At 23:30 UTC on Tuesday, September 12th, the DevOps team was alerted that synthetic transactions were failing across all network proxies in the Hedera testnet. This was confirmed and an incident was declared, as testnet is a production environment with 24/7 monitoring and support.
An investigation determined that the root cause was a shutdown command sent to all testnet consensus nodes via the testnet infrastructure control plane, forcing them all to restart simultaneously. This occurred despite the fact that the consensus nodes are currently configured not to automatically restart in order to avoid accidental corruption of the record stream in scenarios such as this.
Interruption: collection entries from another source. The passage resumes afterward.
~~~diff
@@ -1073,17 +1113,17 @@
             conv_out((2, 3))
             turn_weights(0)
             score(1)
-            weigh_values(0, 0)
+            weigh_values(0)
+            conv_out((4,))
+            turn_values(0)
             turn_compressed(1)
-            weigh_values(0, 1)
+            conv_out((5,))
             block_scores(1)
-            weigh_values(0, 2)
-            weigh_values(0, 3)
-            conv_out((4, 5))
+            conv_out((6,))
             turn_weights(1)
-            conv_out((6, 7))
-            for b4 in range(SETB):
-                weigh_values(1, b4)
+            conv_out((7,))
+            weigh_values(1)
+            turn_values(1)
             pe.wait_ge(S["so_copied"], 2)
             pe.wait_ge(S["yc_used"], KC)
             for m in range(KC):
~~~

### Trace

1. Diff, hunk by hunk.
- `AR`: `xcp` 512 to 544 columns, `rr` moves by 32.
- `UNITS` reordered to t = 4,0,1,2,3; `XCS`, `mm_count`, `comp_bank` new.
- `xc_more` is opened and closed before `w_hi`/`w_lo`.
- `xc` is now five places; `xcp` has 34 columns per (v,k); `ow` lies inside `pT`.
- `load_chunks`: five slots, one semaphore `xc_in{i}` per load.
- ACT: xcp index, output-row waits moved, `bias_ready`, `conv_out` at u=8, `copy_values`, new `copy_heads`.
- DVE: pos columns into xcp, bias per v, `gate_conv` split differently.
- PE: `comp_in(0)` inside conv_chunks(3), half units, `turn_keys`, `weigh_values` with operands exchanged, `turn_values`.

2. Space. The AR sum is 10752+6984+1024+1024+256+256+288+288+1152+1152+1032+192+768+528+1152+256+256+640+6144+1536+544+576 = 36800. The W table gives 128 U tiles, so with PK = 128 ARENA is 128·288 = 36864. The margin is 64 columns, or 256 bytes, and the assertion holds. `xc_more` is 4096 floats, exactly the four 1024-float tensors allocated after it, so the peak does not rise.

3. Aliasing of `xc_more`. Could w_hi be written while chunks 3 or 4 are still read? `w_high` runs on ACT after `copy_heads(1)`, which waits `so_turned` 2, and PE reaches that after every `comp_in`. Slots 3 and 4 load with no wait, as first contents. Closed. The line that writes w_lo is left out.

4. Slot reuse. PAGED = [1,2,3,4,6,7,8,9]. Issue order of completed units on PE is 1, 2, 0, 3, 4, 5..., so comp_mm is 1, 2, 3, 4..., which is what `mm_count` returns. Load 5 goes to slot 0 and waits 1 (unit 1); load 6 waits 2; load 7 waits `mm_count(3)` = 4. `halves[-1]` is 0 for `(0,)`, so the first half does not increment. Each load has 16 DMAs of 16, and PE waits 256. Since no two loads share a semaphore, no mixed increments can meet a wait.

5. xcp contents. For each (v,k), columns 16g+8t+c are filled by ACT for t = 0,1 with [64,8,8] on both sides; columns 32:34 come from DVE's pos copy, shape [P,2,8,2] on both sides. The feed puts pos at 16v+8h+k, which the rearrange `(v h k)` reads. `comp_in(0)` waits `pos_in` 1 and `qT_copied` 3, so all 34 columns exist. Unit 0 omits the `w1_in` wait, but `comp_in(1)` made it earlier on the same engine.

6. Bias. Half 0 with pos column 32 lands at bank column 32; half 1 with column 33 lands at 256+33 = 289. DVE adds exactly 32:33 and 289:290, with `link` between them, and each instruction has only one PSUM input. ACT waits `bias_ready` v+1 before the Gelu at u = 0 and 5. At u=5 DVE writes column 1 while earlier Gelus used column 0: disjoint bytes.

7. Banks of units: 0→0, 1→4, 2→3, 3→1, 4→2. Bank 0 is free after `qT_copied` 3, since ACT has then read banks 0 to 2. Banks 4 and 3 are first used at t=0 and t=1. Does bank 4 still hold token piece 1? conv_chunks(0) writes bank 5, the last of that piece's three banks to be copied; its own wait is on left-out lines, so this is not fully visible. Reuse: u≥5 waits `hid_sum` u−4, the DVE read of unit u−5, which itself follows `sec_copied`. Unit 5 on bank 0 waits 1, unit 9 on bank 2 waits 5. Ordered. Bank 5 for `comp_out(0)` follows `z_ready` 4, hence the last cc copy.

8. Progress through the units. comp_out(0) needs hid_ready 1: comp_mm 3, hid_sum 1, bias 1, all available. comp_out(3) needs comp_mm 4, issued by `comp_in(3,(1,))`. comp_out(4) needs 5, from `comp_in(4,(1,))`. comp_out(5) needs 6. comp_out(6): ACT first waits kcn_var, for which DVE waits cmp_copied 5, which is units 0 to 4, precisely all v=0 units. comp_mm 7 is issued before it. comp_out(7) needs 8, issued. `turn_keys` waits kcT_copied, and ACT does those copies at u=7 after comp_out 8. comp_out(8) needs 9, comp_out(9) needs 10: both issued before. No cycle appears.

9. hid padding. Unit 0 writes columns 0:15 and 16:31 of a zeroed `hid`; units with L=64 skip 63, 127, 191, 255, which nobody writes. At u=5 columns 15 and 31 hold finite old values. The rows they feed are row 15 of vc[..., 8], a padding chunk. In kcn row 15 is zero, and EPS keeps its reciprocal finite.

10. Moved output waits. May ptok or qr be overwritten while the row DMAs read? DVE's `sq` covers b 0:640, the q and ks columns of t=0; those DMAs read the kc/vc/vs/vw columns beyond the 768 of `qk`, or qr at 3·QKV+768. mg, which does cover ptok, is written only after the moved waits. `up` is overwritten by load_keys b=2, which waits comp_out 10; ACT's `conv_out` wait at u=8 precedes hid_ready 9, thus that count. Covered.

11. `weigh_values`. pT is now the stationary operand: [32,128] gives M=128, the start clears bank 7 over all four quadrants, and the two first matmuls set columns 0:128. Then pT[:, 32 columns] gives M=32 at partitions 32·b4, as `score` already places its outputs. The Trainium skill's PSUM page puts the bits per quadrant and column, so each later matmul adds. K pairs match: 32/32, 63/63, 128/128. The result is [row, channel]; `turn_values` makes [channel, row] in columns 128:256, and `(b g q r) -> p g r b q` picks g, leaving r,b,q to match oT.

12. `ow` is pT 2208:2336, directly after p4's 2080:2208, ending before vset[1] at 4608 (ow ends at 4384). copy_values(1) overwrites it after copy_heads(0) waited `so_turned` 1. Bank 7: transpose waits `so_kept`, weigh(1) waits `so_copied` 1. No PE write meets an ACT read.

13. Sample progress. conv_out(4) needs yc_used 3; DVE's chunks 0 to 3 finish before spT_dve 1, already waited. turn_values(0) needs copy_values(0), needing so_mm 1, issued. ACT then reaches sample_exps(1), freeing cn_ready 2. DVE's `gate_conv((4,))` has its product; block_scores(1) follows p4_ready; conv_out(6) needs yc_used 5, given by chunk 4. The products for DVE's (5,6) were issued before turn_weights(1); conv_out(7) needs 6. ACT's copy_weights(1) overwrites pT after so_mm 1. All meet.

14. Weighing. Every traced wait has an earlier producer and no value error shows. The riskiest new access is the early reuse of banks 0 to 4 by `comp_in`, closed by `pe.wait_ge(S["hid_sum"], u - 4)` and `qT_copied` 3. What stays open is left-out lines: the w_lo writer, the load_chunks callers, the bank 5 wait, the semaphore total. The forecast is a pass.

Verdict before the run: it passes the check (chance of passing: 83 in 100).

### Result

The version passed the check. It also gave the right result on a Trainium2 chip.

The simultaneous testnet restart was only possible here, unlike the Hedera mainnet, because the testnet is run entirely in Google’s cloud offering (Google Cloud Platform (GCP)), and centrally provisioned with Hashicorp Terraform infrastructure as code. This central control plane was thus able to shut down all testnet nodes simultaneously.
The surprise shutdown stems from upgrading node hardware. Hedera Governing Council members are currently migrating servers that run the Hedera mainnet because the original Hedera hardware specification is five years old, and was recently updated by TechCom to include more modern requirements. Hardware upgrades to mainnet are occurring node by node during network upgrades to later generation CPUs, faster memory, later kernel versions, and faster disks.
As such, DevOps was reprovisioning the Hedera testnet to meet the same hardware spec. Reprovisioning testnet is entirely different: we simply reconfigure Google Cloud to be up to spec, and this work is done in phases. In one of these phases, a DevOps engineer changed labels and startup scripts - metadata for GCP instances. Those changes appeared to be non-destructive and would be applied “in place,”; there was no indication in our tool that this change would restart the instances. Unfortunately, this change initiated the shutdown command mentioned above, which was sent to all testnet nodes hosted in GCP simultaneously.
Note that a shutdown like this is not possible for mainnet since there is no infrastructure control plane, as all nodes are operated by individual council members on different clouds, hosting providers, and colocations.
Half an hour into the incident, DevOps and Engineering attempted a partial start of the testnet network and determined a bug in node software caused the checksum hash of a single record file to be incorrect when restarting with old record files still on disk.
Engineering took two hours to narrow down the exact issue and found a work around: deleting the corrupt records across consensus nodes, and starting the network again. After deleting the stale record files from disk, replaying from consensus event streams yielded all correct checksums; and no transactions were lost due to the outage.
The network was then successfully started, monitoring and tests confirmed resolution, and the incident was closed. Engineering and DevOps will be conducting a root cause analysis around this issue to better understand how to prevent similar issues from occurring in the future.
In addition, Hedera network developers are currently working on new safety features that will ensure automatic record stream resilience and ledger consistency even in the face of uncontrolled network shutdowns. For example, in the 0.41 release (i.e. the software version that is on testnet right now), we enabled a new feature called the "preconsensus event stream", which provides automatic replay of transactions following a node crash. Without this feature, the only way to prevent rollback of transactions after a full network crash would have been manual action to reconstruct the ledger state. Historically, recovery from failure like this would have required a much more manual intervention.
Hedera is committed to setting the industry standard for transparency, reporting, and business process maturity. We hope that in providing this detailed reporting, it demonstrates Hedera's commitment to transparency and also highlights the network’s decentralized governance, as the Hedera Governing Council model ensures that individual council members operate nodes on different providers, making a simultaneous shutdown like this impossible for mainnet.